'The merry brown Eyres come leaping,'

as Kingsley has it. What a pity they haven't asked me!"

"You're going, Prescott, I suppose?" asked Kinchenton. "The Eyres are friends of yours--you're going to their fête?"

"I! no, Padre," was the reply; "I'm not going."

"Oh, he's very bad!" said Pringle, in a whisper, "He's got it awfully, but he'll get better."

'Now he 0as turned himself wholly to love and follows a damsel,
Caring no more for honour, or glory, or Pallas Athené.'

Kingsley again--hem!"

"I wonder, Mr. Pringle," said Mr. Dibb, "that you do not attempt to form some more permanent style of reading than the mere poetry, scraps of which you are always quoting. For my own part, I consider poetry the flimsiest kind of writing extant."

"I'm surprised at that, now," said Pringle placidly. "I should have thought that you would have been a great appreciator of the gloomy and Byronic verse. To understand that properly, you must have lost all digestive power; and you know, Mr. Dibb, that your liver is horribly out of order."

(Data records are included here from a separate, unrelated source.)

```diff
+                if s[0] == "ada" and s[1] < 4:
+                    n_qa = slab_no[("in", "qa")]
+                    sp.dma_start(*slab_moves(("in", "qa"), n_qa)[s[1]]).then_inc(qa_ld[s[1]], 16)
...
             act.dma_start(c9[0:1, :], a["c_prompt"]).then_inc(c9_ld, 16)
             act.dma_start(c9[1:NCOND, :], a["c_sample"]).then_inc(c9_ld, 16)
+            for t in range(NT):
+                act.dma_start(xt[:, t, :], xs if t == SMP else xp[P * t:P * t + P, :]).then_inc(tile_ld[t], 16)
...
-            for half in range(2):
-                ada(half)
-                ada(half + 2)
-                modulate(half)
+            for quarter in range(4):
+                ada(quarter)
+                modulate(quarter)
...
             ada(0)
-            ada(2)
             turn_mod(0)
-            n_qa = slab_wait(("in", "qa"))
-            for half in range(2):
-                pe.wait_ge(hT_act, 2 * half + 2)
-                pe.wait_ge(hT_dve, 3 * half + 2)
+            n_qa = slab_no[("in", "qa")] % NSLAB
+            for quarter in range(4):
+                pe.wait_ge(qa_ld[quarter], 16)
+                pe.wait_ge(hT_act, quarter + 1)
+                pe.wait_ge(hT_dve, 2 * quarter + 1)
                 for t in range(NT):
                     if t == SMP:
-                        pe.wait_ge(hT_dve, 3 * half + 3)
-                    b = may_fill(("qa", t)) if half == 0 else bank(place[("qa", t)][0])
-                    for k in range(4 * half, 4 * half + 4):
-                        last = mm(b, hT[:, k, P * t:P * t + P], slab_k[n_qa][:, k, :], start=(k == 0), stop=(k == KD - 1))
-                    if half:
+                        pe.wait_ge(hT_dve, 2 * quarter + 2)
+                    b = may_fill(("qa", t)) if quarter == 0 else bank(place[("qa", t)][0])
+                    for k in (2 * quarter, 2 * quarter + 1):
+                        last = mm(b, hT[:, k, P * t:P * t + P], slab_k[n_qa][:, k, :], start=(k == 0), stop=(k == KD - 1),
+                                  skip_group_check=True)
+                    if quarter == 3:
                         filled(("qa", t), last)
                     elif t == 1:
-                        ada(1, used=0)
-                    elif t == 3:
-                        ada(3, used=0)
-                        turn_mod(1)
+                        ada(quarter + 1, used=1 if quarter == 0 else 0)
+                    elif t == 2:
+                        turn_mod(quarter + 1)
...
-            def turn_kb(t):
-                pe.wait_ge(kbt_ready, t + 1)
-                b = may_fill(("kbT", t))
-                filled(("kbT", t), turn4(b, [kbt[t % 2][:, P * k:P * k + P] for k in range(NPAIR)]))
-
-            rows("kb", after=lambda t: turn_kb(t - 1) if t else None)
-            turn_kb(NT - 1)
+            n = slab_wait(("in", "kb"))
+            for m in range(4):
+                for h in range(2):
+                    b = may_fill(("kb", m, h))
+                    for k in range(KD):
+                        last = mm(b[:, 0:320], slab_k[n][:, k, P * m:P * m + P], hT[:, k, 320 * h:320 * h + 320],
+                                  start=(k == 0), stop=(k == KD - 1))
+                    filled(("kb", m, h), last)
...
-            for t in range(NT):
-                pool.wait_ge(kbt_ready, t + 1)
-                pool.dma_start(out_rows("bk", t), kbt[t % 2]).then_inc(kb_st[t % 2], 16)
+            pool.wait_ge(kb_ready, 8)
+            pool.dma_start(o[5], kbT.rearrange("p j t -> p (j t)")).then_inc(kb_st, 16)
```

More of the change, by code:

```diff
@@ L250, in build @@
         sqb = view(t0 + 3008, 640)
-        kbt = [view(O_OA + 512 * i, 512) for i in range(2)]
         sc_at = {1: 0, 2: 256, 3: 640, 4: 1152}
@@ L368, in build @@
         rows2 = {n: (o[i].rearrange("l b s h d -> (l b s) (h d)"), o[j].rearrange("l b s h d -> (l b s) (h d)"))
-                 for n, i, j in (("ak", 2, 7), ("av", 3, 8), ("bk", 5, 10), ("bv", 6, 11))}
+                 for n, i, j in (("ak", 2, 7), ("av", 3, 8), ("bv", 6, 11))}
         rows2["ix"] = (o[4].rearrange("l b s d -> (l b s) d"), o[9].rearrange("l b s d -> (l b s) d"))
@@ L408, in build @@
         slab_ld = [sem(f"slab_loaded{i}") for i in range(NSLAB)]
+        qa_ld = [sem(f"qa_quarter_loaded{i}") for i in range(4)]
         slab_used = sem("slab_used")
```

A general laugh followed this remark, in which even Mr. Kinchenton joined, and at which Mr. Dibb looked more savage than ever. In the midst of it the clock struck two, and at the last sound Mr. Crump closed his blotting-book, put on his hat, and vanished, saying "G-good" as he passed through the door; two minutes afterwards, fragments of the word "d-day" were heard reverberating in the passage. Simultaneously Mr. Boppy struck work and went to look after his dog, Mr. Dibb started off without a word, and Mr. Prescott took off his coat to wash his hands previous to departure. When he emerged from the washing cupboard, he found Pringle waiting for him: both the young men shook hands with their chief, sent their loves to Mrs. Kinchenton and the boy, and turned out into the Strand.